## Source information
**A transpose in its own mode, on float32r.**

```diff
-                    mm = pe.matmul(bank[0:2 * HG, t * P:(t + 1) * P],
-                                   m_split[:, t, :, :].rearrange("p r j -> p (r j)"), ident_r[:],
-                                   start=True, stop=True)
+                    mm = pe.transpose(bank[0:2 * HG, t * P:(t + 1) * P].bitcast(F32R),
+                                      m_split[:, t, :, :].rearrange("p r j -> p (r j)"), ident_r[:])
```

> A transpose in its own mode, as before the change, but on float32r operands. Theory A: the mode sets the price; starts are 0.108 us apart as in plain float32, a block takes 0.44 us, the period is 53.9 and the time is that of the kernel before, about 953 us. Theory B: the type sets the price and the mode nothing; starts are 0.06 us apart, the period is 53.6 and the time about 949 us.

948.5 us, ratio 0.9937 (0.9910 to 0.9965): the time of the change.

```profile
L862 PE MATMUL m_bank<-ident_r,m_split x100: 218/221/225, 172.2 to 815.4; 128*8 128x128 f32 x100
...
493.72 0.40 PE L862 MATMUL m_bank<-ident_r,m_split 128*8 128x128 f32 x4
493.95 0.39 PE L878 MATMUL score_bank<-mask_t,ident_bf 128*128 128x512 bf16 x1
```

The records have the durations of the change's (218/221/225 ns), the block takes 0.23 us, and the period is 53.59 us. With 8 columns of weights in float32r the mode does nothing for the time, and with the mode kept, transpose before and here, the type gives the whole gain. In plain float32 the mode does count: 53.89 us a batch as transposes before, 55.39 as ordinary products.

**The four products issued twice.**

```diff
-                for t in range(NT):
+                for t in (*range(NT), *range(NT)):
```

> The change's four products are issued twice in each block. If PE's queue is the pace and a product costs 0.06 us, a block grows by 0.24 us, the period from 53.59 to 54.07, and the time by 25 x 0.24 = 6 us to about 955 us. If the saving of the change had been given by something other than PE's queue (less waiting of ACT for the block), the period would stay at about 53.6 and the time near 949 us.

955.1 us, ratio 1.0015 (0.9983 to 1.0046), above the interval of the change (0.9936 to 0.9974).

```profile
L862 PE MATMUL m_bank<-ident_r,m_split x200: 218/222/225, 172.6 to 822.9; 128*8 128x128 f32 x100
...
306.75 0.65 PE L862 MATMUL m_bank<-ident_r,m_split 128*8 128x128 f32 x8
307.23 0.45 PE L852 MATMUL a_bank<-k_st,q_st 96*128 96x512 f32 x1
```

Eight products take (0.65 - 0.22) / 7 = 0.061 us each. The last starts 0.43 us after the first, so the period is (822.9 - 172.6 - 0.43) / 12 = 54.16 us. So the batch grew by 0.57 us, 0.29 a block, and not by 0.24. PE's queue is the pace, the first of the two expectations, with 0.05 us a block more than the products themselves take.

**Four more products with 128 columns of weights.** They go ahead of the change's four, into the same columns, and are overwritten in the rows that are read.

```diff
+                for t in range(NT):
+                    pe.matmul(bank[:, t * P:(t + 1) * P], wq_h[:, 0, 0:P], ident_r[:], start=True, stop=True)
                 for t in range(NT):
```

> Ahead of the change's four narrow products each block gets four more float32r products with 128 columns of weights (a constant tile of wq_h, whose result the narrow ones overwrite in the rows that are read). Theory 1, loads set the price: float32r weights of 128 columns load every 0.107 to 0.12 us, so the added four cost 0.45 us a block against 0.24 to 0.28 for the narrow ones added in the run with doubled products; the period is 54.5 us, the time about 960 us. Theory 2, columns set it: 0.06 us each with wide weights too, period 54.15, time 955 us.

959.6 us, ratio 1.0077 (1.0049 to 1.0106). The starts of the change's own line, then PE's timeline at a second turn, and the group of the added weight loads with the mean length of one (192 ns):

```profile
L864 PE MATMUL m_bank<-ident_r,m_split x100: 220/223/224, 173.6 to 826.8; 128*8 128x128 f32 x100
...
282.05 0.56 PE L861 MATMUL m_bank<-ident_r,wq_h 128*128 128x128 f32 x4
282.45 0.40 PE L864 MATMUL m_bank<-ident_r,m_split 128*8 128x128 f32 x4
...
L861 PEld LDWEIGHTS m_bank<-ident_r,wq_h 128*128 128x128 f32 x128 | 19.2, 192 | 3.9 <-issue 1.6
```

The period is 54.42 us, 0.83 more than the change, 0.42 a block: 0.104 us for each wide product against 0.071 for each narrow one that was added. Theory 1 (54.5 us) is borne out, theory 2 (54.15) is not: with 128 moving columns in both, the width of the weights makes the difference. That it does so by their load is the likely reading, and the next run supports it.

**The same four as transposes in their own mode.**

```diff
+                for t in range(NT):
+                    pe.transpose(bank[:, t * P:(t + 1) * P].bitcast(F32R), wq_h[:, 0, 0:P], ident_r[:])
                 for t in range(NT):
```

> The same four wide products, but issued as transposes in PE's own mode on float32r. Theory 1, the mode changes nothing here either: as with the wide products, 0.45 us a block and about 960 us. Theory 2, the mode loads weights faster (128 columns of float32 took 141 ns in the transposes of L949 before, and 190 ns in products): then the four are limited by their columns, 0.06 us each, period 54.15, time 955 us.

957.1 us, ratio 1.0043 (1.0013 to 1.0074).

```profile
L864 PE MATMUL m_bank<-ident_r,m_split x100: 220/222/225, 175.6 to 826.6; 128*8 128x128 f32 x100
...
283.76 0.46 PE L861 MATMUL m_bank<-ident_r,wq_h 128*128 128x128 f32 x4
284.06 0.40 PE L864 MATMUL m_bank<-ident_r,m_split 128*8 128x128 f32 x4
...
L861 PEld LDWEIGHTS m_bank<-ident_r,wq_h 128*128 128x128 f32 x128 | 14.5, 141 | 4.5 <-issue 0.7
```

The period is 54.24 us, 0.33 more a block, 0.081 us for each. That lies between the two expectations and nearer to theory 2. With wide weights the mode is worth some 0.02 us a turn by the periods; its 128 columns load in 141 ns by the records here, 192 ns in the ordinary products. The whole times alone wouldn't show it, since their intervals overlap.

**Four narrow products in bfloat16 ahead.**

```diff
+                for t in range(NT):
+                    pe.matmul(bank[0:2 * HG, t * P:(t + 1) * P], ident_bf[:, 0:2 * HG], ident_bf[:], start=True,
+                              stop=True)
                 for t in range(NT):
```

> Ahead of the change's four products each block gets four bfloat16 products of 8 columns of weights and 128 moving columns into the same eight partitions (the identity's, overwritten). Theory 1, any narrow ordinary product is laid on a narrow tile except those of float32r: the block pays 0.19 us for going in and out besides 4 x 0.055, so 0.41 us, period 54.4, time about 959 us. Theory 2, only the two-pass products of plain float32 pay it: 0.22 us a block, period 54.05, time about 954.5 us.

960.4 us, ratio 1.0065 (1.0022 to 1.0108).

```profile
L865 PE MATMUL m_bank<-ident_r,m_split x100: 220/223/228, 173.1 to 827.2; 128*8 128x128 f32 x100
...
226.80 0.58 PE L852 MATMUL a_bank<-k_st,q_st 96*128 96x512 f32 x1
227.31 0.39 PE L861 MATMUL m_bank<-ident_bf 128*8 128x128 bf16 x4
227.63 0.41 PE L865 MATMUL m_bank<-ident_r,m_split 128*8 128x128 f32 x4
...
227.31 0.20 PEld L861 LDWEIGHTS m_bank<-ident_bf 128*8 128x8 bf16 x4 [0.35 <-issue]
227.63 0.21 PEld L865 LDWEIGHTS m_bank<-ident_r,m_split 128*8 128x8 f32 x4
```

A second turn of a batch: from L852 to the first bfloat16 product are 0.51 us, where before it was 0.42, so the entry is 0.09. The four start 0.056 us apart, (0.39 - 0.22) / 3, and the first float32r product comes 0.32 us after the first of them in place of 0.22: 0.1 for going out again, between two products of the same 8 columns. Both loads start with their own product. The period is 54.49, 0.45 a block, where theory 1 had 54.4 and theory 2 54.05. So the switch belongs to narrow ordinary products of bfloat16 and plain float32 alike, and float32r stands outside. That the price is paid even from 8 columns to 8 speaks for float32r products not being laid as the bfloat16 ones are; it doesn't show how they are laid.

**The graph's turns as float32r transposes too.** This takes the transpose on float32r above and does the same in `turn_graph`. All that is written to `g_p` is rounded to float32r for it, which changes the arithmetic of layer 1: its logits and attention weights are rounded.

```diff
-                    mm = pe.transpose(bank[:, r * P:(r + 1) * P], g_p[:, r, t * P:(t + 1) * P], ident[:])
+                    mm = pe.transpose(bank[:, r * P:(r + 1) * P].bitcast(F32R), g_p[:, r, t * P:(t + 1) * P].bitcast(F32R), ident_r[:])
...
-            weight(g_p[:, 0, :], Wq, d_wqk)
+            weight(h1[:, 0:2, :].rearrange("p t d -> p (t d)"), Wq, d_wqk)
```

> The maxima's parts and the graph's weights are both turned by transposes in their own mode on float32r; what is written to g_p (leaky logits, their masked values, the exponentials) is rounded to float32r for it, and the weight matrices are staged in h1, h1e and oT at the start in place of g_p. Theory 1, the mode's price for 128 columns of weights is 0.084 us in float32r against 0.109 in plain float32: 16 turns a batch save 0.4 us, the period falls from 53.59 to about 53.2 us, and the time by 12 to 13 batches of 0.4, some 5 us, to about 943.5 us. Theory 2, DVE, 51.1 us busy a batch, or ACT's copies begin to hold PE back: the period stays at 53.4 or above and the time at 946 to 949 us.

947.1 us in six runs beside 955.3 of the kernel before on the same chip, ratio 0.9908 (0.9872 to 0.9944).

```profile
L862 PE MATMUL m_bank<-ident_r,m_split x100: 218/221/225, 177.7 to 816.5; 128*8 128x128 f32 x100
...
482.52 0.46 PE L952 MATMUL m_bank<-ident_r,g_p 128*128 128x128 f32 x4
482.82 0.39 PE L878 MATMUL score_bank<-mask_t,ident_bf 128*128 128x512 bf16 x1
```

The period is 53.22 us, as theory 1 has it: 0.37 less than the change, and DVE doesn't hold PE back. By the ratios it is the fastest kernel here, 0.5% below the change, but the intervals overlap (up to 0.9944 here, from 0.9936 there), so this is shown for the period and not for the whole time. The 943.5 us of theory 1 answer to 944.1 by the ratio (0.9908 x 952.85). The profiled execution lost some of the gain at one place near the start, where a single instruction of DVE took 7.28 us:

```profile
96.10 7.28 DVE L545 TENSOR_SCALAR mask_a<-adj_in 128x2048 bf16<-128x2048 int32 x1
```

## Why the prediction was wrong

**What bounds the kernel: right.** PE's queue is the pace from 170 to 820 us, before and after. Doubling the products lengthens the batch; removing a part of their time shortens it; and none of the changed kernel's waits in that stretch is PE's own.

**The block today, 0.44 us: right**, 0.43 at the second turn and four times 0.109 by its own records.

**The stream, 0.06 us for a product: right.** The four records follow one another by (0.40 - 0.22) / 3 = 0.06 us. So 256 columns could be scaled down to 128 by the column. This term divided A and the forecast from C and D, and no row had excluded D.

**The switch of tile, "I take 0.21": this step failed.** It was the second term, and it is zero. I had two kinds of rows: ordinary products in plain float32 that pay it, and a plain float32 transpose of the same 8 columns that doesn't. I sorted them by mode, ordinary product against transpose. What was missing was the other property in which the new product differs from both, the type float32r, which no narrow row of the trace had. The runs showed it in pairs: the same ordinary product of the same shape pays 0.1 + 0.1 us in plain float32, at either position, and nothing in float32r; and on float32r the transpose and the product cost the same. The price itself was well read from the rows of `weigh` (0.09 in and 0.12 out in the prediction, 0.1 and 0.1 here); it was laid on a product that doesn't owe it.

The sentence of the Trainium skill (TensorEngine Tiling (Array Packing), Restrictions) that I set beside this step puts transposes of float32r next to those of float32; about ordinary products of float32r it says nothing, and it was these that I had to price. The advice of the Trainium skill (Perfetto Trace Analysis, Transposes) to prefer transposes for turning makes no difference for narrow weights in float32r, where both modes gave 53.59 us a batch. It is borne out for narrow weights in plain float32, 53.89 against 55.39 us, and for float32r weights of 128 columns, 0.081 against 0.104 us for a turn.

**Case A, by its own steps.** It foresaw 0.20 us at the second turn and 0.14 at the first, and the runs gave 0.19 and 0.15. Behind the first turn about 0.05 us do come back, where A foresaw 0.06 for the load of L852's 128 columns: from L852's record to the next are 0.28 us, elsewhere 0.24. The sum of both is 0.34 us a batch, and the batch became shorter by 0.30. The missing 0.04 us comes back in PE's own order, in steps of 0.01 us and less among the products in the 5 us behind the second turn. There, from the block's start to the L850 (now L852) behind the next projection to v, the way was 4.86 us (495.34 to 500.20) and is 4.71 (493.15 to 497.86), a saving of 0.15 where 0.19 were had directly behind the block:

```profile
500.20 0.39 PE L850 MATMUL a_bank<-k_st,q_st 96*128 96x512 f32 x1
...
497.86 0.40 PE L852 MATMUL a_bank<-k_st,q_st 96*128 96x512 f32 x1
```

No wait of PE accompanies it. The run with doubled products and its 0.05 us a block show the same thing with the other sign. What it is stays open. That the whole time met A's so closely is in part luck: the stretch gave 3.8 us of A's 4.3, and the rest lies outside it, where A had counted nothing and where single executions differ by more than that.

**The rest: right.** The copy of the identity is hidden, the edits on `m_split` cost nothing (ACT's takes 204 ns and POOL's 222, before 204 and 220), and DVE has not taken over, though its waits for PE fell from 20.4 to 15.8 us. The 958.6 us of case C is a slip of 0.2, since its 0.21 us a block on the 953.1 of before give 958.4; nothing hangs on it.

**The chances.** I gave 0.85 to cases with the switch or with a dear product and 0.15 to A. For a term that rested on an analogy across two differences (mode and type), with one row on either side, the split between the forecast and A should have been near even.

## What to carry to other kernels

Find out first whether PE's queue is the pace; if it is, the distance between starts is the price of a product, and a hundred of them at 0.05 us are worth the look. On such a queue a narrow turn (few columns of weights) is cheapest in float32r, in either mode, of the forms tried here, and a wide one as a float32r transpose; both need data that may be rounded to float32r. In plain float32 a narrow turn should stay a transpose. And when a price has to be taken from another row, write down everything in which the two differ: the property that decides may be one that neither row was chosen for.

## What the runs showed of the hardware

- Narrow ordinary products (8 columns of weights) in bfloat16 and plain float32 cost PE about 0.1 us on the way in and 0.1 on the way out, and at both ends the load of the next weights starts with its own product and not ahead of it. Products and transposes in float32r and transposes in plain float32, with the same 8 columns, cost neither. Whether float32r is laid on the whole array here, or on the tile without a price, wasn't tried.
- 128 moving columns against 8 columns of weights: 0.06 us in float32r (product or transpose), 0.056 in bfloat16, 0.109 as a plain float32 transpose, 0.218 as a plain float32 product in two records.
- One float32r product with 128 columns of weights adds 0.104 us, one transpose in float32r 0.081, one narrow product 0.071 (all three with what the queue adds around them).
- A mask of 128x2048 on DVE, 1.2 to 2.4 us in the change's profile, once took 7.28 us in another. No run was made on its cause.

## Directions
Everything above from the line with "been near even." to the line with "## What to carry to other kernels", both included, must be repeated exactly, and nothing outside that range.

## Your response
**The chances.** I gave 0.85 to cases with the switch or with a dear product and 0.15 to A. For a term that rested on an analogy across two differences (mode and type), with one row on either side, the split between the forecast and A should have been near even.

## What to carry to other kernels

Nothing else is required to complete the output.